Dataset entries
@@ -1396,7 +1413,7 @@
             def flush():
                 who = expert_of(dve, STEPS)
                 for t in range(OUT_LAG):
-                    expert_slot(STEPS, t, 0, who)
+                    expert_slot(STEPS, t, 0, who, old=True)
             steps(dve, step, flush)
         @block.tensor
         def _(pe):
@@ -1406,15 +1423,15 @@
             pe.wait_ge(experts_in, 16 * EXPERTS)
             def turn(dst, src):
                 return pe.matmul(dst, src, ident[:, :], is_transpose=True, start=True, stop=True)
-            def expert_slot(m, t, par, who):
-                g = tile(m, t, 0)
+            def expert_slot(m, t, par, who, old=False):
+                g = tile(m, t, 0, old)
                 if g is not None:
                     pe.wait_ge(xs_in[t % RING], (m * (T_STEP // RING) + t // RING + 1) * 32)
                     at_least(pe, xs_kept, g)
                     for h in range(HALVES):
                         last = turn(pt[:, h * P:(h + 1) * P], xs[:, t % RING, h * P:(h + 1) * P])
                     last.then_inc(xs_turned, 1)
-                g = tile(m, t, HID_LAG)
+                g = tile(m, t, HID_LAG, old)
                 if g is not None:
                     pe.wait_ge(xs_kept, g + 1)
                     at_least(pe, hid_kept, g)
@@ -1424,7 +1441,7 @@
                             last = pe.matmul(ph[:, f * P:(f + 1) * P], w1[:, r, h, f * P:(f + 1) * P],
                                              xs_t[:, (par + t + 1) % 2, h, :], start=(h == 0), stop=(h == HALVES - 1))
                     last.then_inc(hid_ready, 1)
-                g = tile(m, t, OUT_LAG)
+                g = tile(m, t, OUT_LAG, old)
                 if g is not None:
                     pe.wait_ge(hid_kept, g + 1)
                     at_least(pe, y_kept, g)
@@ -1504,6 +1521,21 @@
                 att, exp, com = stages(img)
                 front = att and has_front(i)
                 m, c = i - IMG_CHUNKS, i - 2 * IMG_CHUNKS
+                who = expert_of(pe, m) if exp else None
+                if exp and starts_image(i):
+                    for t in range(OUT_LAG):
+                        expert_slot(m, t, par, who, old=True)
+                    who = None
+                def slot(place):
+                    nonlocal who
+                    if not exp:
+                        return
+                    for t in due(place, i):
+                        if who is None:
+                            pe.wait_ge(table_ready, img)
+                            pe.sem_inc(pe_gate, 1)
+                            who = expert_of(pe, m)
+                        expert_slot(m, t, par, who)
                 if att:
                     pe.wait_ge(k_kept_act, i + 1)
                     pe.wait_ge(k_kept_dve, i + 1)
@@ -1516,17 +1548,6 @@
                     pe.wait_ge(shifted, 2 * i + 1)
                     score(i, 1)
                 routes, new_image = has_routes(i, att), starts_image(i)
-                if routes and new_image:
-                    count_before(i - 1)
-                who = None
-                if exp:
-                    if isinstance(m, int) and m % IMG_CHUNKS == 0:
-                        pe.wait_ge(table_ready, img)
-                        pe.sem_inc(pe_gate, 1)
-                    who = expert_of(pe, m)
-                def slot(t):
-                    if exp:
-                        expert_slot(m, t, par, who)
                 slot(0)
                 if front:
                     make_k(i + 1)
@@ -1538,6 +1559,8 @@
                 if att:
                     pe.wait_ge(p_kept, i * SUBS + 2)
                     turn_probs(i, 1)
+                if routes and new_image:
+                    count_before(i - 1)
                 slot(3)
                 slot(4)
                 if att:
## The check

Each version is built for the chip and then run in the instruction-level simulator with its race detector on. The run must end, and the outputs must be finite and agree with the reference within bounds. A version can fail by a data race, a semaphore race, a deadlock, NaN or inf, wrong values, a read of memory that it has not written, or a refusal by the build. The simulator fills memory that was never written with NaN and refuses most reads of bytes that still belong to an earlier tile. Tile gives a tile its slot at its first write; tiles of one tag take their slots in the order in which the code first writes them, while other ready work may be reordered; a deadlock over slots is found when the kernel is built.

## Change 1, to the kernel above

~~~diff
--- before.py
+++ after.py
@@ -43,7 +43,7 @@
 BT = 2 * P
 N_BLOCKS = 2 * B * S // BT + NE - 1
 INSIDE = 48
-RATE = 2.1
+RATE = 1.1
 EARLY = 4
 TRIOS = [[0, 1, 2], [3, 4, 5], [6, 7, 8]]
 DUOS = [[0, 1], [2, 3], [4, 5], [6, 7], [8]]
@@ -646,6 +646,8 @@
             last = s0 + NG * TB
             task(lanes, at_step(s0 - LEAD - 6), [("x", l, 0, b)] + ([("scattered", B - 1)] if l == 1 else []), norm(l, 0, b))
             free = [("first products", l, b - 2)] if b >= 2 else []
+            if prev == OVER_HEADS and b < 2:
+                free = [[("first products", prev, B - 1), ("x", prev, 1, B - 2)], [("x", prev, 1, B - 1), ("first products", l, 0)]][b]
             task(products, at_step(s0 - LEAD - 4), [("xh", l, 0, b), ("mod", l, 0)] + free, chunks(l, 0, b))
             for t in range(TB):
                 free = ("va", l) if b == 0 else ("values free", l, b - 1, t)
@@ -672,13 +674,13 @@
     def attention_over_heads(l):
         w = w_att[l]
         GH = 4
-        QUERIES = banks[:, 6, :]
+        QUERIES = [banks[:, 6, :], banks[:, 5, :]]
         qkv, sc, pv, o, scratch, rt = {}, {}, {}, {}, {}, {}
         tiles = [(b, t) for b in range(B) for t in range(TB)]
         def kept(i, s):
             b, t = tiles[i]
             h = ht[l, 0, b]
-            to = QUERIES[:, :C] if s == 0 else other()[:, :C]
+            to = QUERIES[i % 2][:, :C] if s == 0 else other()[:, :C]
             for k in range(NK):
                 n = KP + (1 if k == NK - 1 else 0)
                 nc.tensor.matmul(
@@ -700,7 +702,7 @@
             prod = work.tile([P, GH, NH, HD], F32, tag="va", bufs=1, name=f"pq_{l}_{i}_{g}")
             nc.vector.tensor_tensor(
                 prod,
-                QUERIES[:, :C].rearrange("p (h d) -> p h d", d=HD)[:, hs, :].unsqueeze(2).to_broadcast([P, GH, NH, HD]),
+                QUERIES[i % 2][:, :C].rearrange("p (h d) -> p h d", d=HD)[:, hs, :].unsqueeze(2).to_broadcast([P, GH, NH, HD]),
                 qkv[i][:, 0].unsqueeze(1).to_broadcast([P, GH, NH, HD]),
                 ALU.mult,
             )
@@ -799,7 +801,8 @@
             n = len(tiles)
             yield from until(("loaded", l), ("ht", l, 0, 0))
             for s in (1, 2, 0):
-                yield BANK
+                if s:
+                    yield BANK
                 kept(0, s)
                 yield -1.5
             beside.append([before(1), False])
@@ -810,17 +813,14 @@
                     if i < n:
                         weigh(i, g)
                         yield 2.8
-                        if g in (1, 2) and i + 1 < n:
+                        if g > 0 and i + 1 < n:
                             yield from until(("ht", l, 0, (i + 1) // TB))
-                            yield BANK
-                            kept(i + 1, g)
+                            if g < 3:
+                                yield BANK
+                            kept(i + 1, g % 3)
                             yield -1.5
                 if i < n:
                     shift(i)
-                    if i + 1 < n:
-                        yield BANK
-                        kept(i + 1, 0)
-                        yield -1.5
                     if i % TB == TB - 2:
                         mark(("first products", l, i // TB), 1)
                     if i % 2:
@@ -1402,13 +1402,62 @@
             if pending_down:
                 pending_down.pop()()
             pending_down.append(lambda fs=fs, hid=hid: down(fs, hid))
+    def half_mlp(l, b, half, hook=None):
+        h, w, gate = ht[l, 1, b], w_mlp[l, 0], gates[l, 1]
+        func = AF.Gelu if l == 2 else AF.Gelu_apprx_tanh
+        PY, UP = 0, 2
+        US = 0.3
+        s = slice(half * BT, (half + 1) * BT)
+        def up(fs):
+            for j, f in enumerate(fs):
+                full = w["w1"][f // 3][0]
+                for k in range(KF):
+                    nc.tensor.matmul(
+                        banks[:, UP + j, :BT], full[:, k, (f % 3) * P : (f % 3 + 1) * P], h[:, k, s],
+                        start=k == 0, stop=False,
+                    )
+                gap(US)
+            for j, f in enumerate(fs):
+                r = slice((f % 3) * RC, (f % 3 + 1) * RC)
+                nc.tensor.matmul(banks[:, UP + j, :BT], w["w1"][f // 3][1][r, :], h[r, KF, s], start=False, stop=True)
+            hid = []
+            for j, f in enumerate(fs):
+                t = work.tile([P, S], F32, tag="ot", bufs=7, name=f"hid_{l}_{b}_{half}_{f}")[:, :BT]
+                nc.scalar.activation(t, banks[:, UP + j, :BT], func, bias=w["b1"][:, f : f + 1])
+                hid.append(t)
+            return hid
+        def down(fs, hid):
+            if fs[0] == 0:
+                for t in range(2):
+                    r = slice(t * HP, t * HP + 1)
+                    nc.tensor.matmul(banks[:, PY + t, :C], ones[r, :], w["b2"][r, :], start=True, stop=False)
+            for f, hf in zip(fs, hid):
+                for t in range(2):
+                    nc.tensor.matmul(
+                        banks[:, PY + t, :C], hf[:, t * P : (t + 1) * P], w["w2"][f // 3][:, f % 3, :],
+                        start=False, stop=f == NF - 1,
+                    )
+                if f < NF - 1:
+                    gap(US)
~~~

**Aim of the exercise:** When the line containing "tile(m, t, HID_LAG)" is reached, include it and stop. Until then, output each line of the entries exactly as given, starting from the first.

**Your solution:**
@@ -1396,7 +1413,7 @@
             def flush():
                 who = expert_of(dve, STEPS)
                 for t in range(OUT_LAG):
-                    expert_slot(STEPS, t, 0, who)
+                    expert_slot(STEPS, t, 0, who, old=True)
             steps(dve, step, flush)
         @block.tensor
         def _(pe):
@@ -1406,15 +1423,15 @@
             pe.wait_ge(experts_in, 16 * EXPERTS)
             def turn(dst, src):
                 return pe.matmul(dst, src, ident[:, :], is_transpose=True, start=True, stop=True)
-            def expert_slot(m, t, par, who):
-                g = tile(m, t, 0)
+            def expert_slot(m, t, par, who, old=False):
+                g = tile(m, t, 0, old)
                 if g is not None:
                     pe.wait_ge(xs_in[t % RING], (m * (T_STEP // RING) + t // RING + 1) * 32)
                     at_least(pe, xs_kept, g)
                     for h in range(HALVES):
                         last = turn(pt[:, h * P:(h + 1) * P], xs[:, t % RING, h * P:(h + 1) * P])
                     last.then_inc(xs_turned, 1)
-                g = tile(m, t, HID_LAG)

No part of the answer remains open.